Perpetua Resources has also granted the underwriters an option to purchase up to an additional 3,693,300 common shares, representing up to 15 per cent of the number of common shares to be sold pursuant to the offering. The underwriters have 30 days from the closing of the offering to exercise the option. In the event that the option is exercised in full, the aggregate gross proceeds of the offering will be approximately $374-million (U.S.).
Multilateral Instrument 61-101 disclosure
Paulson purchased 7,575,757 common shares under the private placement in partial exercise of its contractual participation right under the amended and restated investor rights agreement dated March 17, 2020, among Paulson, Idaho Gold Resources Company LLC (a subsidiary of the company) and the company. The private placement constituted a related party transaction under MI 61-101, Protection of Minority Security Holders in Special Transactions. The company relied on exemptions from the formal valuation and minority shareholder approval requirements of MI 61-101 pursuant to subsections 5.5(a) and 5.7(1)(a) thereunder. Prior to the offering, Paulson held 24,771,542 common shares, representing approximately 35 per cent of the outstanding common shares of the company. Following completion of the offering and private placement, Paulson beneficially owns 32,347,299 common shares, representing approximately 31 per cent of the company's outstanding common shares. The material change report in respect of the private placement will not be filed more than 21 days prior to the closing of the private placement due to timing of the announcement of the offering and private placement and the closing of such transactions occurring within less than 21 days thereafter.

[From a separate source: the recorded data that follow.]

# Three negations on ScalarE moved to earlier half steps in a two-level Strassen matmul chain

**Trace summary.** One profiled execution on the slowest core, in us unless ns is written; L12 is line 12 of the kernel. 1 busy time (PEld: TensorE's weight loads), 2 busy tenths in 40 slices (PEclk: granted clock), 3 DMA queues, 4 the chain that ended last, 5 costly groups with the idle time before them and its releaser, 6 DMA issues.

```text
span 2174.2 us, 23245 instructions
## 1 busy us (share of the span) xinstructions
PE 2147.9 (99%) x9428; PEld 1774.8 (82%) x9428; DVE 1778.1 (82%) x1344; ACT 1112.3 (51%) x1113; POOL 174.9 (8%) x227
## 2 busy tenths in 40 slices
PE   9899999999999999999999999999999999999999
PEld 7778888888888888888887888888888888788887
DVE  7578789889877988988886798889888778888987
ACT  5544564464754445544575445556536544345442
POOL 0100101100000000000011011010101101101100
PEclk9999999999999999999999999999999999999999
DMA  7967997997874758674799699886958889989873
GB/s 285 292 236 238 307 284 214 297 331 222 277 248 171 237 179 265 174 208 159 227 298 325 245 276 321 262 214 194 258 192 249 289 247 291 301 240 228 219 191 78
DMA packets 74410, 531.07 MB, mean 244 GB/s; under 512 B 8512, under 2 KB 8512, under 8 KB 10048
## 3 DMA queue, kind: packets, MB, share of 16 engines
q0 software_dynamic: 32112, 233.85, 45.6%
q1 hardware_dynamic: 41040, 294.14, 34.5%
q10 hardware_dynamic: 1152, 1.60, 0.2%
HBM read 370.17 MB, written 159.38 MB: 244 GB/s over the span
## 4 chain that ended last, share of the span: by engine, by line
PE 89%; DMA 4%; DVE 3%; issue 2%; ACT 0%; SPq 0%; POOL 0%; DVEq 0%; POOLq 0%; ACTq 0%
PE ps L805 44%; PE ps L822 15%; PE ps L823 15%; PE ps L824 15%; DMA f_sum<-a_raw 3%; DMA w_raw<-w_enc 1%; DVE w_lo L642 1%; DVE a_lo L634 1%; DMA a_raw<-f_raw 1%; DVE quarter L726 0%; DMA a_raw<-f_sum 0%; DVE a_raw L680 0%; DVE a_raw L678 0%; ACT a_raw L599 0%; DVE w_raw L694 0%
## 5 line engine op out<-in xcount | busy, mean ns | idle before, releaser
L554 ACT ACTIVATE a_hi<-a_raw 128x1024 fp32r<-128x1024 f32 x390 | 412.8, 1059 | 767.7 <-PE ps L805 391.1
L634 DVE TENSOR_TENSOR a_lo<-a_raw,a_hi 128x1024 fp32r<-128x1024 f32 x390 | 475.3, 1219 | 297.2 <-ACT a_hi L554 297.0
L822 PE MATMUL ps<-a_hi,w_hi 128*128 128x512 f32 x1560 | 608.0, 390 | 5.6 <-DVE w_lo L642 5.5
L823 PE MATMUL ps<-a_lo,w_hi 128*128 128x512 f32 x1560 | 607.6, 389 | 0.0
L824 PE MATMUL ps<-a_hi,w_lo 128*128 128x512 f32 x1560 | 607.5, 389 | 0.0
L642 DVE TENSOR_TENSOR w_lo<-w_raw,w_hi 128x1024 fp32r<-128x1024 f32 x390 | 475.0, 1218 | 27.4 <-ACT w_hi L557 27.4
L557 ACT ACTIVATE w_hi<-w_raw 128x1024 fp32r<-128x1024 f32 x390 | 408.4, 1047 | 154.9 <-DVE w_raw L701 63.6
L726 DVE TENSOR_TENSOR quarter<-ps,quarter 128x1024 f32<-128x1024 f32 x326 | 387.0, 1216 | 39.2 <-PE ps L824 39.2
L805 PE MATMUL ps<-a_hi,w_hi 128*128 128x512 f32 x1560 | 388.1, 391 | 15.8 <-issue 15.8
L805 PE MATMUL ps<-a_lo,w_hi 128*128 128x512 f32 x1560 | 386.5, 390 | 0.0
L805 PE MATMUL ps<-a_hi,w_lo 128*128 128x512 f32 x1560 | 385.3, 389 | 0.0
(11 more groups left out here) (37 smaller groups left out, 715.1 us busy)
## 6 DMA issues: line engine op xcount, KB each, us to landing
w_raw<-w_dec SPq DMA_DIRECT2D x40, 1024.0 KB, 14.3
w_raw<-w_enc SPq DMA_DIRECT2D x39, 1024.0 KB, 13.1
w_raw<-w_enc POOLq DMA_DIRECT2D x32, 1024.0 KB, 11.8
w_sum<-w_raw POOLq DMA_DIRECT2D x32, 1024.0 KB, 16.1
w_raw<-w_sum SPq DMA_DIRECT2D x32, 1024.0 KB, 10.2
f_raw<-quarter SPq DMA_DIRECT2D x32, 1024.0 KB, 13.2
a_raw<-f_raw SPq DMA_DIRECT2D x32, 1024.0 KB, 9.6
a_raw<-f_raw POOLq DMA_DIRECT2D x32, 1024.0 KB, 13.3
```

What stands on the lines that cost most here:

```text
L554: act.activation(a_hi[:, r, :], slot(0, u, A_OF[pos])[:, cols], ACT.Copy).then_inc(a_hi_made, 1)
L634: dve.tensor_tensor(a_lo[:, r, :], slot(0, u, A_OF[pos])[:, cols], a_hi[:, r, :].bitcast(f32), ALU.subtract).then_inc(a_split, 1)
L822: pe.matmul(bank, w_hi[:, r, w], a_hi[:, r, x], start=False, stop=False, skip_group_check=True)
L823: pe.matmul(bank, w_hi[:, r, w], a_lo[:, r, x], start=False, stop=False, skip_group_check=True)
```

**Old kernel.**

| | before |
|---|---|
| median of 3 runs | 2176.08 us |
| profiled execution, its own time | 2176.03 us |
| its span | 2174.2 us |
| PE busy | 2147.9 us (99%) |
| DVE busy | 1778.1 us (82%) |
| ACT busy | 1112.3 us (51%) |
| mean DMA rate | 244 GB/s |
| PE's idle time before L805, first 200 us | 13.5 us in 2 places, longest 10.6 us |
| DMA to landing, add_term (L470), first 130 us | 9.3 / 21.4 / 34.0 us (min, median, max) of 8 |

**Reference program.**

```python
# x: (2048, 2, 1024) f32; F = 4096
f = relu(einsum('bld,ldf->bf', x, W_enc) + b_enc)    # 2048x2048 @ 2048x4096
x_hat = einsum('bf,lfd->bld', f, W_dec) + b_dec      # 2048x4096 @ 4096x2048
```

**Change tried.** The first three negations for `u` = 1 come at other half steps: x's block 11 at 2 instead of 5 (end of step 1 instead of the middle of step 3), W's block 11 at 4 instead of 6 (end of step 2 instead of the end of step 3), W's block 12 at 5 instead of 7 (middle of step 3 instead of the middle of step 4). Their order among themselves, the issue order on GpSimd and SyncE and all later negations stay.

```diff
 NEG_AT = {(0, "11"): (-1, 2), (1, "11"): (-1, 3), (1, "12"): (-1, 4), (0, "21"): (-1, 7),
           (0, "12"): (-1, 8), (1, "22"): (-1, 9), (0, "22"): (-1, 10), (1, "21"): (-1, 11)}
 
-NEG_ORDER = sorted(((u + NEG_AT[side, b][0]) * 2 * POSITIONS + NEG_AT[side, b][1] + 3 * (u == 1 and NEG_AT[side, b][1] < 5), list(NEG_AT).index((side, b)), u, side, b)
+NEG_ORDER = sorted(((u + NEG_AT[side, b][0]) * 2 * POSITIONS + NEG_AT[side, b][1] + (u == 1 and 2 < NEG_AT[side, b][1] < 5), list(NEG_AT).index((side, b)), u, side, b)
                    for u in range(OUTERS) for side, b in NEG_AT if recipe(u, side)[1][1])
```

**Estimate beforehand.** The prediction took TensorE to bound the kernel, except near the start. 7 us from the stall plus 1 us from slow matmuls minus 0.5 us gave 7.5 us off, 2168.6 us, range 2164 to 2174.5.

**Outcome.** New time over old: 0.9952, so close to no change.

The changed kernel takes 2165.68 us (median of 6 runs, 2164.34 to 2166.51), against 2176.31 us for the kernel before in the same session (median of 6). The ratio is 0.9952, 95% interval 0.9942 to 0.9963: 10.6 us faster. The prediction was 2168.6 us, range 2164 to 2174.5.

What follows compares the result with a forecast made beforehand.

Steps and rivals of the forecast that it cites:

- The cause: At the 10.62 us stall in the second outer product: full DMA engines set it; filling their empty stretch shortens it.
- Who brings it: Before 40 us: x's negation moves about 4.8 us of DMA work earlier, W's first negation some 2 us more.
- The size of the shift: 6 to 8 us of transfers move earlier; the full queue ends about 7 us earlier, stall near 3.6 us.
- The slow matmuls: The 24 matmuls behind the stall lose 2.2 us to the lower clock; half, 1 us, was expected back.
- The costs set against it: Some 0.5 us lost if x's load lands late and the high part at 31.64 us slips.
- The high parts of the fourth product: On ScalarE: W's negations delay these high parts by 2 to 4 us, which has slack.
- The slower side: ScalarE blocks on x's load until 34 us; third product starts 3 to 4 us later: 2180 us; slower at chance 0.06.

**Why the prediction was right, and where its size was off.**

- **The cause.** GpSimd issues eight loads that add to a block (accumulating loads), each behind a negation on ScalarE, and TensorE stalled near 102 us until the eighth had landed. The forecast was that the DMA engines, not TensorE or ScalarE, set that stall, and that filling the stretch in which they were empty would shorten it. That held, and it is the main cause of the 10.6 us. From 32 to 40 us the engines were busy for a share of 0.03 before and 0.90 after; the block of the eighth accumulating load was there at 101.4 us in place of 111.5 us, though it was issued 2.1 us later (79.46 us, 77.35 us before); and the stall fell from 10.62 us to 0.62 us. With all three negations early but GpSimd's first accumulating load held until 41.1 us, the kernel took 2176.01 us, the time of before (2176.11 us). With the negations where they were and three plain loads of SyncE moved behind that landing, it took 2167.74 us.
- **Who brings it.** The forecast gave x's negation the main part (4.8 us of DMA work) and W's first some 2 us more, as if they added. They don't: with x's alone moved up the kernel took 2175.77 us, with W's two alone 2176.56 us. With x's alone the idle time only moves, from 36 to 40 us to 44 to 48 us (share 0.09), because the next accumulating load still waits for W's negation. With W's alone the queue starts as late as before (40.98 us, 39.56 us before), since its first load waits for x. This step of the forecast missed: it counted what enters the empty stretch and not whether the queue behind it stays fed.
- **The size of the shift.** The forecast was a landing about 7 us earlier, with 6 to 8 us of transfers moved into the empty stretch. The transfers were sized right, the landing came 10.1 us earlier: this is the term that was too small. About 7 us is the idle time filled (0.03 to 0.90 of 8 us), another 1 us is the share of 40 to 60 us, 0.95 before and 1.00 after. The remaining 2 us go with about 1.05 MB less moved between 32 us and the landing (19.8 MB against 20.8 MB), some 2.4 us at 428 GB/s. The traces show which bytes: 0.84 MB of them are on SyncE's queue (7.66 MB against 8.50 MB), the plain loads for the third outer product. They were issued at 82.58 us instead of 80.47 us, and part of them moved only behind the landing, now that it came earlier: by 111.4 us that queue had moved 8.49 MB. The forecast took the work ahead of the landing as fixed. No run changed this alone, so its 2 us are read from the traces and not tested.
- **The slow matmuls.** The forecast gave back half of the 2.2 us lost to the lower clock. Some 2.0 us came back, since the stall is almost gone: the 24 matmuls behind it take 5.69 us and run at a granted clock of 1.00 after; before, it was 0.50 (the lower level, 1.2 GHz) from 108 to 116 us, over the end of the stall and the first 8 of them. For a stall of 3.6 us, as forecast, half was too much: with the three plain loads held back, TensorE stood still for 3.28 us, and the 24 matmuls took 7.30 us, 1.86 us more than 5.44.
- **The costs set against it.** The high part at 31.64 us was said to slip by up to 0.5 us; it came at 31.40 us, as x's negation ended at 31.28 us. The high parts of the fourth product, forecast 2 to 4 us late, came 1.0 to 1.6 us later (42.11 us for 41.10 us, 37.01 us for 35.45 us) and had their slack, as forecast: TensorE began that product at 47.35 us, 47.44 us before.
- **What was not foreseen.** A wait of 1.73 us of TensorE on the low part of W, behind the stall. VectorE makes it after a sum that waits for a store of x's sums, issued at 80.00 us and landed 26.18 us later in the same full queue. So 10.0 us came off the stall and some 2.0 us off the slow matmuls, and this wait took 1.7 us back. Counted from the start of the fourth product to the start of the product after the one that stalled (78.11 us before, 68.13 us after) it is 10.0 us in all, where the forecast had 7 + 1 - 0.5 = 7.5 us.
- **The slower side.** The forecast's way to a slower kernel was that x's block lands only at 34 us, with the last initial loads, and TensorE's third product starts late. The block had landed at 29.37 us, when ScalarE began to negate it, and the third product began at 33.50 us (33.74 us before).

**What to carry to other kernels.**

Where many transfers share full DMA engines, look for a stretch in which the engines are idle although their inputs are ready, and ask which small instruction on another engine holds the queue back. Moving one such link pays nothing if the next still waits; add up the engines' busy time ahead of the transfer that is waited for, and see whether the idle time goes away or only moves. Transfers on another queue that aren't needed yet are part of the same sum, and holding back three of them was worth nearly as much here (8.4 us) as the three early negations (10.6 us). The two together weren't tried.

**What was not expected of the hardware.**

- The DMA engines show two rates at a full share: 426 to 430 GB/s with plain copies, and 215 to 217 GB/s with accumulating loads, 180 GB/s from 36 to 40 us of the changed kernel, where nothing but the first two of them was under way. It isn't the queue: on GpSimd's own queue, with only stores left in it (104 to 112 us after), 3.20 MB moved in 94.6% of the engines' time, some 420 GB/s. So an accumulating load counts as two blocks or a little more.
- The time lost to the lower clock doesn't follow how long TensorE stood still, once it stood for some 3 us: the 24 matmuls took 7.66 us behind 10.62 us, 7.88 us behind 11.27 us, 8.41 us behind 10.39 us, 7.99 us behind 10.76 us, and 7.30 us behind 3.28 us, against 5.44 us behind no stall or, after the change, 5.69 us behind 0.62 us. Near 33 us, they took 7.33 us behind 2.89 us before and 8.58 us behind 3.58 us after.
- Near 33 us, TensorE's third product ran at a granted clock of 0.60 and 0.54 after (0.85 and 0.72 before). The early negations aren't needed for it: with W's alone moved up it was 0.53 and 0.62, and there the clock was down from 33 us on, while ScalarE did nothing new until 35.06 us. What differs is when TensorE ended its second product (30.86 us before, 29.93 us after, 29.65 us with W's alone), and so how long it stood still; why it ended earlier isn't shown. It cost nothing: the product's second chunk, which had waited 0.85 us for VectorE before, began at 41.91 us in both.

About Perpetua Resources Corp.
Perpetua Resources, through its wholly owned subsidiaries, is focused on the exploration, site restoration and redevelopment of gold-antimony-silver deposits in the Stibnite-Yellow Pine district of central Idaho that are encompassed by the Stibnite gold project. The Stibnite gold project is one of the highest-grade, open-pit gold deposits in the United States, and is designed to apply a modern, responsible mining approach to restore an abandoned mine site and produce both gold and the only mined source of antimony in the United States. Perpetua Resources has been awarded a technology investment agreement of $59.2-million (U.S.) in Defense Production Act Title III funding to advance construction readiness and permitting of the Stibnite gold project. Antimony trisulphide from Stibnite is the only known domestic reserves of antimony that can meet U.S. defence needs for many small arms, munitions and missile types.